Various Artists – Strange-Eyed Constellations

Disco Gecko

Various Artists – Strange-Eyed ConstellationsI’m a sucker for this kind of thing. I totally bought into the Planet Dog/Shamanarchy angle as a teenager and still buy in now. This compilation has been put together by Toby Marks AKA Banca de Gaia, one of the heads of the scene in the ’90s, a guy who used to be everywhere, whose music was played at and defined by West Country beach parties and forest raves, who always seemed to be spinning. I liked most of his stuff – a lot of it I loved – but it was the kind of music (along with Zion Train, Eat Static, Astralasia, Transglobal Underground etc etc) that never really managed to dig itself out of a genre hole and never really got the credit it deserved.

The genre thing helped make the scene ubiquitous but ultimately nonsensical to those not inside it. The techno folks (who got very over-excited by LFO et al) were certainly terrified of even the slightest association with hippies. Back then most of the critics seemed to believe that daft old lie that punk cleared the hippies away – down here that made no sense; the punks were hippies and the hippies were ravers.
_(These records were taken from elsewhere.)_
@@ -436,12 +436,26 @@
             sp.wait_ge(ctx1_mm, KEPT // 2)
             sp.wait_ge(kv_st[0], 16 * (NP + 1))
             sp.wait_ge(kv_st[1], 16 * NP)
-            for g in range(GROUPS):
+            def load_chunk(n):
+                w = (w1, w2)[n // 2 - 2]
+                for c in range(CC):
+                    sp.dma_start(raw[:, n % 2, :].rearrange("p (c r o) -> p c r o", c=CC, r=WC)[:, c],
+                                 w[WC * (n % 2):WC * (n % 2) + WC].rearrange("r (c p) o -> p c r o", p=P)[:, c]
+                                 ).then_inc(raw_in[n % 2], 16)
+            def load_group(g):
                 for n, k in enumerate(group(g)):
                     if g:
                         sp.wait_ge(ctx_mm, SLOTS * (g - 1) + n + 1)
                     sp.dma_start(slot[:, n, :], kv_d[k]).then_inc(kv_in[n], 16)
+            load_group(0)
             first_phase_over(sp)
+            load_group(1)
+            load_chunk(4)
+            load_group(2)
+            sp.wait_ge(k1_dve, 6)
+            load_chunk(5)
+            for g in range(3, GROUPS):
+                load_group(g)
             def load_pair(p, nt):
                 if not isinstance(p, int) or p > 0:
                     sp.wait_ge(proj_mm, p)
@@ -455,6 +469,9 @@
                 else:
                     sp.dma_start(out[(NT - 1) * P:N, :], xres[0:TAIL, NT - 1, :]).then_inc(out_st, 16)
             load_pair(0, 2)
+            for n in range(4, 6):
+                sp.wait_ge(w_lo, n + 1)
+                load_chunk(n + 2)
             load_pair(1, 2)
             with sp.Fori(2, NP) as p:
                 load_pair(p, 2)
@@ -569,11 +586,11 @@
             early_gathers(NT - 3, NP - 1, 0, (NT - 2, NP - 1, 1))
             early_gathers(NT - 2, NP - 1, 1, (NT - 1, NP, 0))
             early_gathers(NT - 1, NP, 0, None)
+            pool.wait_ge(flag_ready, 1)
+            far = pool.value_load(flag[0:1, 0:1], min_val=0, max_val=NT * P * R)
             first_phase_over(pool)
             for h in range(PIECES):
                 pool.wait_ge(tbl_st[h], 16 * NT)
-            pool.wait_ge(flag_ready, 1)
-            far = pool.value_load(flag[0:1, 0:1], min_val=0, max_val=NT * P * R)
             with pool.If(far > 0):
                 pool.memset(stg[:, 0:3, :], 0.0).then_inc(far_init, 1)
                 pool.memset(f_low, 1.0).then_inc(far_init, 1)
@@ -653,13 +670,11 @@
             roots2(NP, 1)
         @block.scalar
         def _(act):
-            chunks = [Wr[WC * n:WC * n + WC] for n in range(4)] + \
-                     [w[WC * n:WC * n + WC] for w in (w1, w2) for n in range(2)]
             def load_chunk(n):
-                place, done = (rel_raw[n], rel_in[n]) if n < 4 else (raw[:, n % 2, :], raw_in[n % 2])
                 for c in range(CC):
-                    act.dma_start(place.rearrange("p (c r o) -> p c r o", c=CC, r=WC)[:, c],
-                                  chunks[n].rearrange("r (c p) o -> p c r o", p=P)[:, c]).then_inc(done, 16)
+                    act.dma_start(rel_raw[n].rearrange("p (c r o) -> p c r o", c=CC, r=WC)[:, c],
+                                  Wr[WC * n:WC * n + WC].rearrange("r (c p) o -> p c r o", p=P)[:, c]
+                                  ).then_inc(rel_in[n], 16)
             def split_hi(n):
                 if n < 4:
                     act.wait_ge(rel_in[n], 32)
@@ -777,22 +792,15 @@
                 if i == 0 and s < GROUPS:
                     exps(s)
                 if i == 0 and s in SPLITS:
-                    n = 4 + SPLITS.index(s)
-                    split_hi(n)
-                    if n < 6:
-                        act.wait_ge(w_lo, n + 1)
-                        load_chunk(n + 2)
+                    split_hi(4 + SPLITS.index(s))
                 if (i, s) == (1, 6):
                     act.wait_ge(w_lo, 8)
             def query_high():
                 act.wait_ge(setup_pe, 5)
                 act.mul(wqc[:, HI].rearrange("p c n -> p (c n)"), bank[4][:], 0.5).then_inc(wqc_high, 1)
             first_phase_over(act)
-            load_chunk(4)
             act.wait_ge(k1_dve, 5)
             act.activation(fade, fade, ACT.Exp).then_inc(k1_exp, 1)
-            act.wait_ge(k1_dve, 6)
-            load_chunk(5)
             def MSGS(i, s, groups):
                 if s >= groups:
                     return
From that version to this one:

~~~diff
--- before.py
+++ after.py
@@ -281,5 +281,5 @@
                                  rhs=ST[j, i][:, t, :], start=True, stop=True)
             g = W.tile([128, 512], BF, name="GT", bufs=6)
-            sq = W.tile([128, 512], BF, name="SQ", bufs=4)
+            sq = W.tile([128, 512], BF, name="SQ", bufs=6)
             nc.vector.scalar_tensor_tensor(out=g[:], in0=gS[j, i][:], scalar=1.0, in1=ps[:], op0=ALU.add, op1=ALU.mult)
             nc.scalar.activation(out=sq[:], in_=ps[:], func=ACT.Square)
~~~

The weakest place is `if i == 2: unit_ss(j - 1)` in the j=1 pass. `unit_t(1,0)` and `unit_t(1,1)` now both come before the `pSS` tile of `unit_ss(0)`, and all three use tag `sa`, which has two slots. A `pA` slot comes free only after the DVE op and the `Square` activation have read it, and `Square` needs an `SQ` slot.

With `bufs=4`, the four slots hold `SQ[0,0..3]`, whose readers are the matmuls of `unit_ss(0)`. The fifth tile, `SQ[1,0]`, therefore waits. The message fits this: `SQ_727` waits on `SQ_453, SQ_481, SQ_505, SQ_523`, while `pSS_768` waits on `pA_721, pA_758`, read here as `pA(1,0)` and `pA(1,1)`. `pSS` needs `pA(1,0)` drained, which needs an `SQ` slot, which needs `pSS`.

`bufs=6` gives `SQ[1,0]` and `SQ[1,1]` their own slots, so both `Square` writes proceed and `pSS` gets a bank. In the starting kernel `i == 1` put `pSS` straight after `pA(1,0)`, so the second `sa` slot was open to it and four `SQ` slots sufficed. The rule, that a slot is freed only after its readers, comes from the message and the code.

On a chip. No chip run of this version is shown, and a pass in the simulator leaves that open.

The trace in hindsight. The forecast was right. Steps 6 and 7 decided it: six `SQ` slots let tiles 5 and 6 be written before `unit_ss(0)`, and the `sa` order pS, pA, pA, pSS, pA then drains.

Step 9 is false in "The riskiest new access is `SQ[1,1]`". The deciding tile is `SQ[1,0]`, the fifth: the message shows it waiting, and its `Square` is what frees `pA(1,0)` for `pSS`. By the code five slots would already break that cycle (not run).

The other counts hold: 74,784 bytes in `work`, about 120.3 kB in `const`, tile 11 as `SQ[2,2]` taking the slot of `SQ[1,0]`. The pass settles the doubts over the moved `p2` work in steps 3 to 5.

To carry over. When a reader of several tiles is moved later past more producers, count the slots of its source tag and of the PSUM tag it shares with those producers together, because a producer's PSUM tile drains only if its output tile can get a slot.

Worse, the Megadog scene was associated with the new age travellers and Spiral Tribe revellers: both were fused to the scene like a lost bit of Mutoid Waste Company solder. There was no individualistic Aphex Twin snarkiness to please the media, no flash, no collaborations with Philip Glass or Stockhausen (I might have imagined that last one, no way Stockhausen would have fallen for that rot).

So, time went by somehow the scene got sucked into what became psytrance and Goa trance and whatever and during that time lots of things happened around this genre, innovations were made but critics couldn’t see past the (admittedly naïf) album art and, anyway, were taking all the wrong drugs. And so, lots of really interesting electronic music got relegated to the second division. A few managed to transcend the association (Orbital, Aphex) but most didn’t.

Meanwhile, the scene expanded and got pushed into odd directions and, importantly, started absorbing more and more influences: the flutes came out, New Age music in the purest sense got sucked in, electronics got ripped out of Berlin and recycled into fields across England. No-one noticed. No-one trusted the socialism of the scene, the fact that it really was difficult to tell individual artists apart and that that was treated as a virtue not a curse. The fact that it was a genre was regarded with suspicion; why would artists aspire to be a collective, why wouldn’t they be all trying to push ahead. Don’t they realise there’s no such thing as society?

Which brings me to this. Toby Marks has put together an album by lots of different artists which sounds like it’s a Banco de Gaia album. This isn’t a criticism; it’s very much a virtue; this works beautifully as an album, is sequenced to be listened to in that way, has lovely moments and slightly meh moments and things that transport. It’s like the whole genre; you won’t be caught by every moment of every track but you’ll find things in every song to love.

You will have to suck in your gut (feelings) and any latent cynicism you might have. Some of it is very New Age (Spatialize’s track “Floating World”, for instance) while a lot of it (AstroPilot, dr trippy – I know, the names are already putting you off, just stay with me for a second, will you?) uses the kind of self-consciously beautiful-ethereal-female-wailing that for some reason I can’t resist (I blame the right drugs at the right time) but are obviously, deliberately, completely generic.

There’s a lots of very dense wooshing and some of the synth pads are quietly immense (but these guys will never have the cachet of the pure drone artists, will never be regarded as so fundamentally out there) and also some gently complex piano figures (Project Transmissions, Andrew Heath) and some deeply dubby noisescapes (James Eller). Toby Marks himself appears at least twice and his Banco track is an intense variation on his own themes. I like this album, my kids (as munkins, as machine elves, as trillions) like this album, but it’s not likely to change your anti-hippie mind unless you add 25g of Stropharia Cubensis. And if you’ve done that, you’re probably already aware of it, have probably used it, or one of it’s siblings, because this music is everywhere.